Email dari Priyadi Iman Nurcahyo, 03 Feb 2005, 19:40:39 +0700:
>
> kalau menurut saya detik.com bukan blog karena tidak ada sentuhan personal,
> definisi blog menurut saya:
>
> * menggunakan CMS untuk otomatisasi
> * permalink (artinya link yang permanen, URL yang njlimet juga bisa disebut
> permalink asalkan link yang sama bisa diakses satu tahun ke depan, jadi
> sebenernya gak perlu pretty URL)
> * isinya adalah atas nama pribadi, bukan atas nama institusi
>
> yang optional:
>
> * RSS/atom
> * komentar
> * trackback/pingback
>
---akhir kutipan---
Menurut saya sebaiknya mesin di belakangnya tidak perlu
dikaitkan dengan kriteria blog. Alat bantu blog ("blogtools")
memang membantu menyusun kriteria di atas, namun bukan sebuah
keharusan. Jika ada yang bersedia menulis blog menggunakan Vim
(jangan Notepad dong...) dan hasilnya tetap memenuhi kriteria di
atas, maka *situs Web hasilnya* tetap sebuah blog.
Faktor waktu pasang juga penting, karena ini bawaan dari
karakteristik penulisan log.
Jika blog tersebut berisi cerita tentang institusi/organisasi,
tidak bisakah disebut blog?

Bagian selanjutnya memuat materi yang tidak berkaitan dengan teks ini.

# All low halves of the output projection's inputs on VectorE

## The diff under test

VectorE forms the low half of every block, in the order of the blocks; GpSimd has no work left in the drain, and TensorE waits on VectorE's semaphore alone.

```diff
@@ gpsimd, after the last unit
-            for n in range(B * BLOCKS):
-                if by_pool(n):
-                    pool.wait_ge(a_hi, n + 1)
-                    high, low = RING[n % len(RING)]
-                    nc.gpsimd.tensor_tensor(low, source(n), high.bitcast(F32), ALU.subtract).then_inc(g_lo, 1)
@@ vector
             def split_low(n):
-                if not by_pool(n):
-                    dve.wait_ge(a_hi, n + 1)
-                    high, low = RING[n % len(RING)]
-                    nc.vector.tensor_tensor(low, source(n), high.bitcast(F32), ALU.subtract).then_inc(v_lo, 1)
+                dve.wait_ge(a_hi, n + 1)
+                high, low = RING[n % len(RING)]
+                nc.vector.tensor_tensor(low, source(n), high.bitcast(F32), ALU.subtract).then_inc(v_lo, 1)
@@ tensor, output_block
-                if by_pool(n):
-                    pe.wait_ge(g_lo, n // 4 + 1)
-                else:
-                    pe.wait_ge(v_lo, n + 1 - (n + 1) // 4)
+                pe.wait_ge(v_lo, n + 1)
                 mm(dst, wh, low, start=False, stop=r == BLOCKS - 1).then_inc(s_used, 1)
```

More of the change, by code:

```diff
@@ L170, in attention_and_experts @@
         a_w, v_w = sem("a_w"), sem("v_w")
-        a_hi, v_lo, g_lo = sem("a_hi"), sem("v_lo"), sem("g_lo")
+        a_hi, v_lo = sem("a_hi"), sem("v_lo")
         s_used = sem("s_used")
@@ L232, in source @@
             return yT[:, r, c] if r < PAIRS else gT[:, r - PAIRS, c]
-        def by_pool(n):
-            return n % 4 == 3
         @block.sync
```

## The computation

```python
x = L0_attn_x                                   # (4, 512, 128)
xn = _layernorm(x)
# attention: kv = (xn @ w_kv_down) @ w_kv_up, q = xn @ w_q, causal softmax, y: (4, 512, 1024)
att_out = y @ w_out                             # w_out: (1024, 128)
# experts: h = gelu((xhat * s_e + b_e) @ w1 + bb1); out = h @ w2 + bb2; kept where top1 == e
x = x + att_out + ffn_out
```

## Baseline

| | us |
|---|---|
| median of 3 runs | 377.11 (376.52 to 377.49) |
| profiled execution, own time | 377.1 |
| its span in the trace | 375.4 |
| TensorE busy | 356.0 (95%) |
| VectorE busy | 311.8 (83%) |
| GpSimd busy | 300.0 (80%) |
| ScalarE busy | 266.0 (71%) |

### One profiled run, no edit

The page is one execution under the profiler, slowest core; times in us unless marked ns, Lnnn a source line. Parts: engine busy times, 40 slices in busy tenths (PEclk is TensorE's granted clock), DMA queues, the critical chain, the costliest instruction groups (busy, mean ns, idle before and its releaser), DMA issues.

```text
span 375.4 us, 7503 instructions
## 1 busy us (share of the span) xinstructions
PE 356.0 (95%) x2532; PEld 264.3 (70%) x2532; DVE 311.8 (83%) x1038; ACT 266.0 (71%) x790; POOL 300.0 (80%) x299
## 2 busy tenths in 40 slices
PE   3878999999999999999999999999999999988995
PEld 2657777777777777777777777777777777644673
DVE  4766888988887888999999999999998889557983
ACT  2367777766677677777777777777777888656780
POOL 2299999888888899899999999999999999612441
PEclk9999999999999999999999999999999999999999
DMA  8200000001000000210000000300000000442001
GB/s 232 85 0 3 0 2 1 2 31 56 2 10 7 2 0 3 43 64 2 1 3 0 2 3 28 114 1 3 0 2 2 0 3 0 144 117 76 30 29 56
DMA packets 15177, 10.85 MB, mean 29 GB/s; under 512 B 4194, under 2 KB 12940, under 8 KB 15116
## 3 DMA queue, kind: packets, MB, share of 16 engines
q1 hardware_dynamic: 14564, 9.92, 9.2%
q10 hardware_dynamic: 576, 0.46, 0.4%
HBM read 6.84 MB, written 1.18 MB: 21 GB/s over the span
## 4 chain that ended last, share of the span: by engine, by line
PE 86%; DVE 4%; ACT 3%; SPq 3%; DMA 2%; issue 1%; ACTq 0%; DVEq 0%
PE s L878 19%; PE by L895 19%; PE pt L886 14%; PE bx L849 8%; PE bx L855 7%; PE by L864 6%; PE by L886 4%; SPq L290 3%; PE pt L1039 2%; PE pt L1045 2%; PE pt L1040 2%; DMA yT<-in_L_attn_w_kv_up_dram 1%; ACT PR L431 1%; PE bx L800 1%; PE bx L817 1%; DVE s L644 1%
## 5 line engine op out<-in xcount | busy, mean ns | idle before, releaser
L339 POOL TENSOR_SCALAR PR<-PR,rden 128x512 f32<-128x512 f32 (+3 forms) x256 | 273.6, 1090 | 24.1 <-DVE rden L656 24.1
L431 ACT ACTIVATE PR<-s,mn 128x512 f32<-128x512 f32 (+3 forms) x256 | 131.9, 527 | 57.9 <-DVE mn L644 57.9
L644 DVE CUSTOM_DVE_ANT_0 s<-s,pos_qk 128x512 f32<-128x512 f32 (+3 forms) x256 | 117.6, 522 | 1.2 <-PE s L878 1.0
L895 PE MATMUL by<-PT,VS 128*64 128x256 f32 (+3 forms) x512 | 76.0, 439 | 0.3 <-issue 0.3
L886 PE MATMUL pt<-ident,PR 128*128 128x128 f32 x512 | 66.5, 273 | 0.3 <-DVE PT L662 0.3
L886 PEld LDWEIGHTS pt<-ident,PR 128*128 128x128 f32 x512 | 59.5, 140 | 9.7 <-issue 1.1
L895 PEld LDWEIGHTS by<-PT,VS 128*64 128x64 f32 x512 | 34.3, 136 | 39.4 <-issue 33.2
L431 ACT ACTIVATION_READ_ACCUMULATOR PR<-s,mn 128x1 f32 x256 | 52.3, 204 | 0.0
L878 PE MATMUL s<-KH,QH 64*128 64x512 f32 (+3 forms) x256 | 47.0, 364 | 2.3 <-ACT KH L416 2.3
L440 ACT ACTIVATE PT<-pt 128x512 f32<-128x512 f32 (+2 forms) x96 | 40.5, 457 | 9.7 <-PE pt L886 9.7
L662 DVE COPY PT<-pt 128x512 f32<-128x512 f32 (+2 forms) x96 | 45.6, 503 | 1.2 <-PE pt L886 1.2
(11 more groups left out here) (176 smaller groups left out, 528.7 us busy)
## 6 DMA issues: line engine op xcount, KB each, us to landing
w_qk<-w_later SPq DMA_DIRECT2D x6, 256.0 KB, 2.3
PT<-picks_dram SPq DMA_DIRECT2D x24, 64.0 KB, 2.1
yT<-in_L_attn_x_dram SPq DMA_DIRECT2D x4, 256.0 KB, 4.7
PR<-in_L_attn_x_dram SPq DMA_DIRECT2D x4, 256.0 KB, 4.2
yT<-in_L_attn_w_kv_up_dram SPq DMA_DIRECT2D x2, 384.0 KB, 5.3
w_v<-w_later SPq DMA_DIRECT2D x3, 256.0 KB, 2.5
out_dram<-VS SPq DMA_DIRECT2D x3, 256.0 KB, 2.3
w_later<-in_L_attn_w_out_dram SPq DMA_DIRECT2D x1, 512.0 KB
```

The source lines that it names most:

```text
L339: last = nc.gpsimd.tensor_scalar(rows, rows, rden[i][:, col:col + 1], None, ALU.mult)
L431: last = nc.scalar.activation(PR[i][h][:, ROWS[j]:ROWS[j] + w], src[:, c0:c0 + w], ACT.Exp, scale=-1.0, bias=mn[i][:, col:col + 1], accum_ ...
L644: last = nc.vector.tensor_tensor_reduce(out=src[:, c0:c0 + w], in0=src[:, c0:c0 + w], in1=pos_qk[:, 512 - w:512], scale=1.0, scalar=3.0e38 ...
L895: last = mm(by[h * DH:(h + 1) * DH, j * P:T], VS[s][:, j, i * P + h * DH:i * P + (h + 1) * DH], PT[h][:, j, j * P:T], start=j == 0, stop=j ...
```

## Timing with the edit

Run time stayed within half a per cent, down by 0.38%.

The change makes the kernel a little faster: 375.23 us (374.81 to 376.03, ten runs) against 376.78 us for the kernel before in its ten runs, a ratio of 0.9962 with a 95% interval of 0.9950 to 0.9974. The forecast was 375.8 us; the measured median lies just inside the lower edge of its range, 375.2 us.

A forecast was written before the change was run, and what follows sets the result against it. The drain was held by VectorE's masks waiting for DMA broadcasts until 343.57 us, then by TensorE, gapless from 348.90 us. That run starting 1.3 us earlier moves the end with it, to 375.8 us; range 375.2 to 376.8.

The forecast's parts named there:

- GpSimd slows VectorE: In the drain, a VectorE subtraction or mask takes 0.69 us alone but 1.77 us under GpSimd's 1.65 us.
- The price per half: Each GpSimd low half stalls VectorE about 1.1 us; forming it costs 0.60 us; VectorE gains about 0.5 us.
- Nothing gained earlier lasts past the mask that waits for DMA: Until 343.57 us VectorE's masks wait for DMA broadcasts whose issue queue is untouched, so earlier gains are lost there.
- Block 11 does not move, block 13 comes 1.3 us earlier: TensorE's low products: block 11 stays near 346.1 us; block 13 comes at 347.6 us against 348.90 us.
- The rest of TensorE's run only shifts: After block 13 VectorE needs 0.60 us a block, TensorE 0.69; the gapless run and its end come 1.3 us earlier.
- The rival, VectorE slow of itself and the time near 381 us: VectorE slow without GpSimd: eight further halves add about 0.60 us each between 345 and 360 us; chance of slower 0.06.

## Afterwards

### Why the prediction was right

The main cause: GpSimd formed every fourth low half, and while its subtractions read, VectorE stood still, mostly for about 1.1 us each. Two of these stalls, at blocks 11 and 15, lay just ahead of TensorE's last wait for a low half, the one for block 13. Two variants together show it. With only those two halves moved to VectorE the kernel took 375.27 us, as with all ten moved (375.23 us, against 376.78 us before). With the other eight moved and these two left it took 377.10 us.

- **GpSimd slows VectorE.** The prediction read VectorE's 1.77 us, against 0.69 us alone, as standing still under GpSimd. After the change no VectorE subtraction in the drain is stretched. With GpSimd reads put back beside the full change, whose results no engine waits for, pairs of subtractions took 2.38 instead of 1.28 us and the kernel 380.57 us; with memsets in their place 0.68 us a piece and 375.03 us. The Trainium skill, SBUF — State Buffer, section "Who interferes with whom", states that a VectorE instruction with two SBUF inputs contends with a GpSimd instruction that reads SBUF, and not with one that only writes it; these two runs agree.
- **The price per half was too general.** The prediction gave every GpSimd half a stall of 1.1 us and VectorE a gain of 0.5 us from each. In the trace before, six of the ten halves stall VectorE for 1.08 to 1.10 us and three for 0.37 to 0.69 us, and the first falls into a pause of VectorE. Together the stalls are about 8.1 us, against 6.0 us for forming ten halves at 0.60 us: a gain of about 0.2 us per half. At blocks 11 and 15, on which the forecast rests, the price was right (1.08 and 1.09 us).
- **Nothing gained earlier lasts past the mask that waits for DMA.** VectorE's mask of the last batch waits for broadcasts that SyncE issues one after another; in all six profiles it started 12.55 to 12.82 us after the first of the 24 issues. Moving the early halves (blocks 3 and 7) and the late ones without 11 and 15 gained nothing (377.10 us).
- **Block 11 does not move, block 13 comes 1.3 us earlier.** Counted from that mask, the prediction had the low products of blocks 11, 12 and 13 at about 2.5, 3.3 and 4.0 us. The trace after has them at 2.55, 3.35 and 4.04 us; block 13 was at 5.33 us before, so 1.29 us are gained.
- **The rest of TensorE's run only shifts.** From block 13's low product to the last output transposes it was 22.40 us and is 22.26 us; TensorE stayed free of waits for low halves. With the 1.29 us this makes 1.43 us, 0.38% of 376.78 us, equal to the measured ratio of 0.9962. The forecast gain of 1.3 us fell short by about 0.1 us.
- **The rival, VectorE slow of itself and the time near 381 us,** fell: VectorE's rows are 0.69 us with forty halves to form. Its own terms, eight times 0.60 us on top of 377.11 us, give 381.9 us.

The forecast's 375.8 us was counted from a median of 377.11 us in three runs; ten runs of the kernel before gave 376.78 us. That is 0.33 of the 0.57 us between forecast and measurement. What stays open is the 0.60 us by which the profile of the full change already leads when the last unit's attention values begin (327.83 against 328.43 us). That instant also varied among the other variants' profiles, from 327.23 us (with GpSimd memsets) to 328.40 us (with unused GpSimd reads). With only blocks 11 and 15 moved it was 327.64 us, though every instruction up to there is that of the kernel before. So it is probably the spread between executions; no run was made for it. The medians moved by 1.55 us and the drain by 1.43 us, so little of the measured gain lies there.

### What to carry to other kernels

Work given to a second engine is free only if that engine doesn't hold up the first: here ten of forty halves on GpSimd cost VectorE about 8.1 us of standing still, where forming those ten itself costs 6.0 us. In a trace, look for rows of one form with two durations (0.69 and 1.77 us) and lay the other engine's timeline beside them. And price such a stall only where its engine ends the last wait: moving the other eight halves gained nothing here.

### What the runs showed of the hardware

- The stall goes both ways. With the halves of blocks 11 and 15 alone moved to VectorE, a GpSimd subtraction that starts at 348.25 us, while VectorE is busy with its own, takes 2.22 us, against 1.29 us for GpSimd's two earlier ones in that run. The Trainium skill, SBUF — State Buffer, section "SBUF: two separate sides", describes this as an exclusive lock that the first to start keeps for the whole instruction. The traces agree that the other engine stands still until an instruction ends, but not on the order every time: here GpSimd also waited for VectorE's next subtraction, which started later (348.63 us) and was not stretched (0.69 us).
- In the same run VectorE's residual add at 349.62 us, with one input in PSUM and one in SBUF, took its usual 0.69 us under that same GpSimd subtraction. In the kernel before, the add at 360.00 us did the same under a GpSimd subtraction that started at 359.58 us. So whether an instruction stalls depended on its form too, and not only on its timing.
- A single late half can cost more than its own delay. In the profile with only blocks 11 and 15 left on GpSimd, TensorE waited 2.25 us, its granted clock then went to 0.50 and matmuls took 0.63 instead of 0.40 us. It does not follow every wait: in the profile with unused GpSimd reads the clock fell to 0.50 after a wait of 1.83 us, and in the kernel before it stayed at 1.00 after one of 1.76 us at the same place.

Ini agak abu-abu: ada beberapa
perusahaan kecil yang memasang blog untuk pemasaran, sentuhannya
pribadi, dan penulisnya jelas (pemilik atau stafnya).
Kelihatannya masih masuk kategori blog ya?
Sedangkan jika resmi suara organisasi (dan identitas penulisnya
dihilangkan/dikecilkan), menjadi semacam rilis untuk pers.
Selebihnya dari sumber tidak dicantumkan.